Figure 5 Cytotoxicity of the tested samples towards HDF cells line (human skin fibroblasts) expressed as % of cell viability ((A) results for GO; (B) results for GO-2ME vs 2ME; (C) results for RGO: (D) results for RGO-2ME vs 2ME). Data were analyzed with GraphPad Prism Software version 8.0.1 using bidirectional ANOVA with Tukey’s multiple comparison tests; The results for the ANOVA test were: p < 0.0001, n=3.

It should be particularly emphasised that, irrespective of the dilution, no cytotoxic effect of GO, rGO, or their derivatives was demonstrated on human dermal fibroblasts (Figure 5), indicating the extremely interesting selectivity of the action of GO/ rGO complexes with 2-ME against tumour cells. This creates a rational clinical potential with a significant safety margin for the use of test compounds in the treatment of chronic wounds, especially in ulcerative skin tumours. It is worth noting that the lack of a toxic effect on human skin fibroblasts was demonstrated for the tested graphene derivatives using both DMSO and ethanol as a solvent.

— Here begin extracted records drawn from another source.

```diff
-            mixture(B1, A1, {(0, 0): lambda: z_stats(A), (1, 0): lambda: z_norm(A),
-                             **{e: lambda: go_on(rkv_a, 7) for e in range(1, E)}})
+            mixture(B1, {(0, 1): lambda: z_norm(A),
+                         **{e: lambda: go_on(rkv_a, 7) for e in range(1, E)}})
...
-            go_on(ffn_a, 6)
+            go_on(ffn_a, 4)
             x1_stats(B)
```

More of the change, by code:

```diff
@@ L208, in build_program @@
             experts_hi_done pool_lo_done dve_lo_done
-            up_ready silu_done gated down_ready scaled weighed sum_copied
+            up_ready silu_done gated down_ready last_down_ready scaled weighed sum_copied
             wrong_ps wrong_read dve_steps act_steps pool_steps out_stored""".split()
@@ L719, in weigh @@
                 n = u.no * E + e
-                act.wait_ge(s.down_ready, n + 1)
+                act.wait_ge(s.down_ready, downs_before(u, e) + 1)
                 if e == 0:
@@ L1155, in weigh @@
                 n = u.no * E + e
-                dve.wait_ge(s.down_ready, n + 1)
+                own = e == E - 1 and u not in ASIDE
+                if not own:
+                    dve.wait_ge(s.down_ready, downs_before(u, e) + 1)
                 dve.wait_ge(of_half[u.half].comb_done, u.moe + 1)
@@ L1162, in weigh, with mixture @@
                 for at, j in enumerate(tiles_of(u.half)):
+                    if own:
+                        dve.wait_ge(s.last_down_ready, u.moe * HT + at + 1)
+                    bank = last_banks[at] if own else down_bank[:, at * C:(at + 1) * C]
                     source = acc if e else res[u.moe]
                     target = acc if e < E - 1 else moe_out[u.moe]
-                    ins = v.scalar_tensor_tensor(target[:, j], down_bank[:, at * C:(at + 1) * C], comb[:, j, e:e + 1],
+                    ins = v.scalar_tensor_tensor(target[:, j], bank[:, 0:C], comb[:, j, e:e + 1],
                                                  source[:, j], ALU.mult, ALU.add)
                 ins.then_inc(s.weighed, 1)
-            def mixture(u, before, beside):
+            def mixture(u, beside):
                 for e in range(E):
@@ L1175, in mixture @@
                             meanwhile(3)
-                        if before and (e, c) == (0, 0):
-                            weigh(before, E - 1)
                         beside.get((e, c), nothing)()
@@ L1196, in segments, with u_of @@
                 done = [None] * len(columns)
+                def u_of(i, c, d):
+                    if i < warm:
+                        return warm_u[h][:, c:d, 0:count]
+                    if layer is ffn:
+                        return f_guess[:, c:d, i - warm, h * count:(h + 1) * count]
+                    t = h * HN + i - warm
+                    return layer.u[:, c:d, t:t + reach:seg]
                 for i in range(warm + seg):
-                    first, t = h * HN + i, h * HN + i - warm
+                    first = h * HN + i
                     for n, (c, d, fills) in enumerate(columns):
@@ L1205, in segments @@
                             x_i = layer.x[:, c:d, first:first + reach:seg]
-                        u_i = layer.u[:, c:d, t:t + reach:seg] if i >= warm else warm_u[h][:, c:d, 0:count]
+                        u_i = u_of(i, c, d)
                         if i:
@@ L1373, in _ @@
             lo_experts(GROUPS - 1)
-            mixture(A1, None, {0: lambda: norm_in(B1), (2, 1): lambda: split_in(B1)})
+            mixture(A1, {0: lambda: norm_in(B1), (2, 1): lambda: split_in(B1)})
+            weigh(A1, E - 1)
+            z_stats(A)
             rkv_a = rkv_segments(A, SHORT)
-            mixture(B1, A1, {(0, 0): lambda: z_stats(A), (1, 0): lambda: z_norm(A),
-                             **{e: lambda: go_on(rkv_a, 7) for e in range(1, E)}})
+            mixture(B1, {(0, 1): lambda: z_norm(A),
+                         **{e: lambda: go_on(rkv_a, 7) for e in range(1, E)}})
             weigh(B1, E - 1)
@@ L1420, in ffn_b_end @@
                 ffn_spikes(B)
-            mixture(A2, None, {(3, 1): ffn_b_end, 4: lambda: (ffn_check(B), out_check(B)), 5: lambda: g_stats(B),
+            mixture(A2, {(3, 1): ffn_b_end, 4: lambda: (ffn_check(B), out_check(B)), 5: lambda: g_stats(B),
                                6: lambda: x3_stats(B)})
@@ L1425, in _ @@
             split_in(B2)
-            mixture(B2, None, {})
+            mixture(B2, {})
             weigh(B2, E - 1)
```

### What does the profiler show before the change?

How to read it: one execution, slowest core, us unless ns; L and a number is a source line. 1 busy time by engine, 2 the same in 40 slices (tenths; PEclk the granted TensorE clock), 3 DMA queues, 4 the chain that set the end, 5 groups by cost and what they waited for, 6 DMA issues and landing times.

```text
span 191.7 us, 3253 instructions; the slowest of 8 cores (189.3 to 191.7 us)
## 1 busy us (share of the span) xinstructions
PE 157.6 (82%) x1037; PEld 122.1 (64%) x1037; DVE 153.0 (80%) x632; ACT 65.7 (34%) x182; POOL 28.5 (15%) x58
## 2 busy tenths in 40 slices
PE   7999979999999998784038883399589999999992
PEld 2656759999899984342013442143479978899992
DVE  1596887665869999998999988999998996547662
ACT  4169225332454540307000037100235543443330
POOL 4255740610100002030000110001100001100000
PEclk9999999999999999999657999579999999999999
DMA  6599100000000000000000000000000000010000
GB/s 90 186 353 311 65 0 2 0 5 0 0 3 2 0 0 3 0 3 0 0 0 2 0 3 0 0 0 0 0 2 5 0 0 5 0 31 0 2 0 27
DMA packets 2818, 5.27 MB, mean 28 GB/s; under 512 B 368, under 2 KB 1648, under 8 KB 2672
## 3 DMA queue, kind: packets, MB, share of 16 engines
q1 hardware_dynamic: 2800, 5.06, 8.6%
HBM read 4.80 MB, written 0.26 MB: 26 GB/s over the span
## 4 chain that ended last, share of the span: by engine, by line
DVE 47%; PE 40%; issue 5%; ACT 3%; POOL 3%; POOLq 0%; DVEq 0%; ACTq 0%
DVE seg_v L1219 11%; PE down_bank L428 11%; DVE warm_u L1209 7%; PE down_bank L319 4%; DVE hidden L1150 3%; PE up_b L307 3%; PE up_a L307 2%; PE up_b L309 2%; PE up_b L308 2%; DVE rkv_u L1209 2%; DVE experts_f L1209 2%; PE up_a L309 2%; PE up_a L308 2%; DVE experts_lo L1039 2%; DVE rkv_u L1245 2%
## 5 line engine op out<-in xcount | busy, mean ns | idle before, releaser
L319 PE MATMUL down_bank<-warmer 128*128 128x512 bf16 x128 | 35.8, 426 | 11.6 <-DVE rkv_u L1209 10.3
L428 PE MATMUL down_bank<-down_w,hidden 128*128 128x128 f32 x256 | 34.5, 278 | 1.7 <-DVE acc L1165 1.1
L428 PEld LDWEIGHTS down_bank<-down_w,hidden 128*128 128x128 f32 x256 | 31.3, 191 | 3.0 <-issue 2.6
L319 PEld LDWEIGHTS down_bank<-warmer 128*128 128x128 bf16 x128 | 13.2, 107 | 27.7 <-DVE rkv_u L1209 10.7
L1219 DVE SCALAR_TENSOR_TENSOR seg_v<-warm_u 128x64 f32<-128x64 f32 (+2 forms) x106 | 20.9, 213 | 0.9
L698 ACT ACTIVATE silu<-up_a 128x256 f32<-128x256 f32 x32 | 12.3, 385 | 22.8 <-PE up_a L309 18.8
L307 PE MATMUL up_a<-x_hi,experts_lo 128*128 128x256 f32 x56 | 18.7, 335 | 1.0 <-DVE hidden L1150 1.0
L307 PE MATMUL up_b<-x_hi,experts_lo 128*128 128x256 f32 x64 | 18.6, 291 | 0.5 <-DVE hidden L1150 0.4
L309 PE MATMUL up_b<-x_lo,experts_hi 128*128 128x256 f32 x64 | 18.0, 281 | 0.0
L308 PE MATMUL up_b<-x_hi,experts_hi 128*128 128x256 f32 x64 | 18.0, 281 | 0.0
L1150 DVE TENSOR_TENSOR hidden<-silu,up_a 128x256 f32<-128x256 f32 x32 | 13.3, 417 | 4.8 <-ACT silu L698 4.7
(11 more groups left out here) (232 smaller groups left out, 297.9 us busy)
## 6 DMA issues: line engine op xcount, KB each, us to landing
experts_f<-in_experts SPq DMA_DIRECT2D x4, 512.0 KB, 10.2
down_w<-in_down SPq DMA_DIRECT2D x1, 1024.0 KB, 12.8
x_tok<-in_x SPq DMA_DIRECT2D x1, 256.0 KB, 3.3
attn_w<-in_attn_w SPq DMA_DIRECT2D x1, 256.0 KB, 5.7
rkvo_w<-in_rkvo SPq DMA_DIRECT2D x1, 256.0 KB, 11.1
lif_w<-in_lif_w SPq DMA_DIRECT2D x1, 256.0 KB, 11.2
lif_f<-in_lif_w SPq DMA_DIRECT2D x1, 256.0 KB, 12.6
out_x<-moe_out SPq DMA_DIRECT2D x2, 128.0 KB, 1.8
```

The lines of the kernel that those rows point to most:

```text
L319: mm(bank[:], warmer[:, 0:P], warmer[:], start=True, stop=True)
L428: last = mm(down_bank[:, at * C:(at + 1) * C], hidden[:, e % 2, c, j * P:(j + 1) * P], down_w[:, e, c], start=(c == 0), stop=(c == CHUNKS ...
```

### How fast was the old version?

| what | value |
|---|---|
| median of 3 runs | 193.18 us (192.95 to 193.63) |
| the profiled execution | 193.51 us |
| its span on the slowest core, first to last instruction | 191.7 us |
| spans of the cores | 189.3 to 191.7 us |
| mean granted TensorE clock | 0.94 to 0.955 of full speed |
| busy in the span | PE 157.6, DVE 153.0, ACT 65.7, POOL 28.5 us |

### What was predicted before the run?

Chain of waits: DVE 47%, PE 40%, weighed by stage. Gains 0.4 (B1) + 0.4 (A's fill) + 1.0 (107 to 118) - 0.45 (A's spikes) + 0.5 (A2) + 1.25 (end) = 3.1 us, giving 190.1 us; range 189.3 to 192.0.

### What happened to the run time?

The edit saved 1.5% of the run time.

These results indicate that the attachment of 2-ME to the GO/rGO graphene nanoflakes in most of the tested systems provides greater cytotoxicity of the biocomposite compared to pure graphene nanoflakes. Another very important observation is that GO-2ME and rGO-2ME at a dilution of 1:10 provide comparable or higher cytotoxicity against malignant cells compared to the 2-ME at an initial concentration of 1 mg/mL, which was used in the complex preparation process. This is important in the context of potential clinical applications for increasing the selectivity of the treatment effectiveness of malignant melanoma, osteosarcoma, and other malignancies, including ulcerative skin tumours. It is worth noting that the 1:10 dilution of the GO-2ME and rGO-2ME, which produces comparable results of anticancer effectiveness to the 2-ME concentration of 1 mg/mL, is 50 times and 55 times lower, respectively. As a result, we can talk about developing a drug delivery solution that optimises the dose of its use and the selectivity of its action.

The performed physicochemical analysis of graphene complexes with 2-ME correlates with the cytotoxicity parameters, indicating a significantly greater reduction in the viability of cancer cells for the GO-2ME in DMSO as compared to the rGO-2-ME in DMSO in certain concentration ranges. This result suggests a possible mechanism of sustained release of 2-ME from the rGO-2ME due to the greater lipophilicity of the graphene carrier and/or more efficient penetration of the hydrophobic complex through lipid membranes (greater bioavailability). Nevertheless, both forms of complex are valuable from a clinical point of view – the possibility of regulating the duration of the drug’s action and obtaining, if necessary, the pharmacological effect of prolonged release of the active substance (the so-called depot form).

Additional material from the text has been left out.